Cuento de viejas que trata de cómo un escribano le
ganó un pleito al diablo
I
Érase que se era y el mal que se vaya y el bien se nos
venga, que allá por los primeros años del pasado
siglo existía, en pleno portal de Escribanos de las tres
veces coronada ciudad de los Reyes del Perú, un cartulario
de antiparras cabalgadas sobre nariz ciceroniana, pluma de ganso
u otra ave de rapiña, tintero de cuerno, gregüescos
de paño azul a media pierna, jubón de
tiritaña y capa española de color parecido a Dios
en lo incomprensible, y que le había llegado por
legítima herencia pasando de padres a hijos durante tres
generaciones.
Conocíale el pueblo por tocayo del buen ladrón a
quien Don Jesucristo dio pasaporte para entrar en la gloria; pues
nombrábase Don Dimas de la Tijereta, escribano de
número de la Real Audiencia y hombre que, a fuerza de dar
fe, se había quedado sin pizca de fe, porque en el oficio
gastó en breve la poca que trajo al mundo.
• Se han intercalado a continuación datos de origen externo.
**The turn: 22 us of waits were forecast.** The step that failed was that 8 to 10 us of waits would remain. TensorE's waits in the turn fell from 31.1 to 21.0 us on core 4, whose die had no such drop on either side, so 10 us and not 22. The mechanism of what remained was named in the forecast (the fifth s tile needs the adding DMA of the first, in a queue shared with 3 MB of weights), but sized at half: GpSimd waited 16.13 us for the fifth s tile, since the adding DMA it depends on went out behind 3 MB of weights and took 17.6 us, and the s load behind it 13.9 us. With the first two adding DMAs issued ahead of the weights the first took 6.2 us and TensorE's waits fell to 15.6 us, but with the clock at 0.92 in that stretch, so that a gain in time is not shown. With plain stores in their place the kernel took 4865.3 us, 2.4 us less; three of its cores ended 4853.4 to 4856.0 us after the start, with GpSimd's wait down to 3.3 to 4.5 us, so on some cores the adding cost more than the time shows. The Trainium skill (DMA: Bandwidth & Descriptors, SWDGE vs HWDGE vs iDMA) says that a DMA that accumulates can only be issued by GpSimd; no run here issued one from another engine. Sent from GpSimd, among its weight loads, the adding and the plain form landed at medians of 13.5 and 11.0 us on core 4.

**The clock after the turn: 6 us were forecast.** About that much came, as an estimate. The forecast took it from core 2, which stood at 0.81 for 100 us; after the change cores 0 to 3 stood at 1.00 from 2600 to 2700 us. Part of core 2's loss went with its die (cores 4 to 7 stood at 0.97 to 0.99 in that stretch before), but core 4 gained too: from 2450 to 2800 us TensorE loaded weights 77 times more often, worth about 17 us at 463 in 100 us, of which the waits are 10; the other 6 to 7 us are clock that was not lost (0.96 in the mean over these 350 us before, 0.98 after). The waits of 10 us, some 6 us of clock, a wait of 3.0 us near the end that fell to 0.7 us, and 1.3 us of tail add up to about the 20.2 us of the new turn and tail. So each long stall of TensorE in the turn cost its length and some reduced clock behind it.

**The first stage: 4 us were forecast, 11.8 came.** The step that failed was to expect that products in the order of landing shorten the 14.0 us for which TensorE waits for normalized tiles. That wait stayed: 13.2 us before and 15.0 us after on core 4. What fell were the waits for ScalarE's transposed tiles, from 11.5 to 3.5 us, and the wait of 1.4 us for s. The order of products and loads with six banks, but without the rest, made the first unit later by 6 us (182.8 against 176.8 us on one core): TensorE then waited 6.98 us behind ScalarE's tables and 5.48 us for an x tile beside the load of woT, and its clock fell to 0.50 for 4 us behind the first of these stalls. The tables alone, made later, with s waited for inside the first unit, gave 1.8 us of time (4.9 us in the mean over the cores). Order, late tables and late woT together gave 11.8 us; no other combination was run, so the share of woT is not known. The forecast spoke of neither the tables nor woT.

Decíase de él que tenía más
trastienda que un bodegón, más camándulas
que el rosario de Jerusalén que cargaba al cuello, y
más doblas de a ocho, fruto de sus triquiñuelas,
embustes y trocatintas, que las que cabían en el
último galeón que zarpó para Cádiz y
de que daba cuenta la Gaceta. Acaso fue por él por quien
dijo un caquiversista lo de
«Un escribano y un gato
en un pozo se cayeron,
como los dos tenían uñas
por la pared se subieron».
Fama es que a tal punto habíanse apoderado del escribano
los tres enemigos del alma, que la suya estaba tal de zurcidos y
remiendos que no la reconociera su Divina Majestad, con ser quien
es y con haberla creado. Y tengo para mis adentros que si le
hubiera venido en antojo al Ser Supremo llamarla a juicio,
habría exclamado con sorpresa: «Dimas,
¿qué has hecho del alma que te di?».
Ello es que el escribano, en punto a picardías era la flor
y nata de la gente del oficio, y que si no tenía el malo
por donde desecharlo, tampoco el ángel de la guarda
hallaría asidero a su espíritu para transportarlo
al cielo cuando le llegara el lance de las
postrimerías.
Cuentan de su merced que siendo mayordomo del gremio, en una
fiesta costeada por los escribanos, a la mitad del sermón
acertó a caer un gato desde la cornisa del templo, lo que
perturbó al predicador y arremolinó al auditorio.
Pero Don Dimas restableció al punto la tranquilidad,
gritando: «No hay motivo para barullo, caballeros.
Adviertan que el que ha caído es un cofrade de esta
ilustre congregación, que ciertamente ha delinquido en
venir un poco tarde a la fiesta. Siga ahora su reverencia con el
sermón».
Todos los gremios tienen por patrono a un santo que
ejerció sobre la tierra el mismo oficio o
profesión; pero ni en el martirologio romano existe santo
que hubiera sido escribano, pues si lo fue o no lo fue San
Aproniano está todavía en veremos y proveeremos.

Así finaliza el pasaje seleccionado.